### Problem to solve:
Lines below that include the word "sync" should each be copied.

### Entries supplied:

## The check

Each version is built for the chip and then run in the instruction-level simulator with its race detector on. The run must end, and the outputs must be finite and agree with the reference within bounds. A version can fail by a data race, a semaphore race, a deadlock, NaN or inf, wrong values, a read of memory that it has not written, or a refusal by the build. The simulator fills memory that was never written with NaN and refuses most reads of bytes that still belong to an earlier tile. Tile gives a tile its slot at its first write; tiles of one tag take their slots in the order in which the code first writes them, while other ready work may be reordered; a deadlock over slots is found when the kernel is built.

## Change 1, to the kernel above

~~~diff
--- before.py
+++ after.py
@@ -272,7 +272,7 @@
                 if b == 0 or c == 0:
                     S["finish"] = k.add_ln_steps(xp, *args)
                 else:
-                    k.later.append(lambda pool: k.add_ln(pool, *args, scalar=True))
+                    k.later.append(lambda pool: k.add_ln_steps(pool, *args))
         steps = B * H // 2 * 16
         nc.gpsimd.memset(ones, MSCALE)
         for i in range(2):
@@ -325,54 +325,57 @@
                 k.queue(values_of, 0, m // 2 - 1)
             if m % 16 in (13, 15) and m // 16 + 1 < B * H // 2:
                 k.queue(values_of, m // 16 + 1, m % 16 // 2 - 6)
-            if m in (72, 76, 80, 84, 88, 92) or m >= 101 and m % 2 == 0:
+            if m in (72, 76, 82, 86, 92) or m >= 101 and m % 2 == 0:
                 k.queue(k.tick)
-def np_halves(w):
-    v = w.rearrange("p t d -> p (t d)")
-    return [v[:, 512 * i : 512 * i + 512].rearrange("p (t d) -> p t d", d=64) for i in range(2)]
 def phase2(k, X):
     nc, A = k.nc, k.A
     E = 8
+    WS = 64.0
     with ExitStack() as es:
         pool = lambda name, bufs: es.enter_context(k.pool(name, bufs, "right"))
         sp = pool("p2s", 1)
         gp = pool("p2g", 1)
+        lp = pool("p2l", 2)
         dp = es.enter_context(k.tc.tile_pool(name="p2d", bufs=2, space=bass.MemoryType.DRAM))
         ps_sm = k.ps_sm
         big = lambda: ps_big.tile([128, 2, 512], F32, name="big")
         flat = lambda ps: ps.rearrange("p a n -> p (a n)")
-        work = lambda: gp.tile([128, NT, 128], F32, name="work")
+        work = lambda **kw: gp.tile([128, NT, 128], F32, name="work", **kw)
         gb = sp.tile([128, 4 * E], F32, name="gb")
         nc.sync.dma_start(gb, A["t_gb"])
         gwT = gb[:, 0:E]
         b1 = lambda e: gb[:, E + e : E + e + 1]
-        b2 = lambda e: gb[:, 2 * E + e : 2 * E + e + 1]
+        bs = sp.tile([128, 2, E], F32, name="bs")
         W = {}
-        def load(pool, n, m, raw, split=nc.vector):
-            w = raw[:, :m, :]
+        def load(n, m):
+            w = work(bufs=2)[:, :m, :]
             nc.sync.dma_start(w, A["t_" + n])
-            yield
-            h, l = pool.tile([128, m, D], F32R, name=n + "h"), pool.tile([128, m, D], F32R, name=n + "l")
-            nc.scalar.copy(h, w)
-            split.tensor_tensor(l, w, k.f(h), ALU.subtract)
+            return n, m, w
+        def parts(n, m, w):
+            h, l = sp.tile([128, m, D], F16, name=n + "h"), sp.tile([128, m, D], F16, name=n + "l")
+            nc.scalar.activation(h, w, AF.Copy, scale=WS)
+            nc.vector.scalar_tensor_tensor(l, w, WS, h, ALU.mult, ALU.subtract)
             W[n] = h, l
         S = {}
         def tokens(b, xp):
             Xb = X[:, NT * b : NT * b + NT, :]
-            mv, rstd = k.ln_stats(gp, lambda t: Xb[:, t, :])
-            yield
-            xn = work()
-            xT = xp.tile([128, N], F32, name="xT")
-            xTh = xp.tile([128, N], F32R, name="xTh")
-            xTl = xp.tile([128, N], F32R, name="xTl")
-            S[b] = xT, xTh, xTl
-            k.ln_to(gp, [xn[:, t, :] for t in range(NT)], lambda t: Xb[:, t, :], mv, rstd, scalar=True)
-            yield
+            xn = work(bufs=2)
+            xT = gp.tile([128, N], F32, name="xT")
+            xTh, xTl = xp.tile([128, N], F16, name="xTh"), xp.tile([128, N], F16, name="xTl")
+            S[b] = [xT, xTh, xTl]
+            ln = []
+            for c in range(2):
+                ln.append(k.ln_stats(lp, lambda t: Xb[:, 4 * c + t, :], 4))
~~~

### Answer box:
         nc.sync.dma_start(gb, A["t_gb"])
             nc.sync.dma_start(w, A["t_" + n])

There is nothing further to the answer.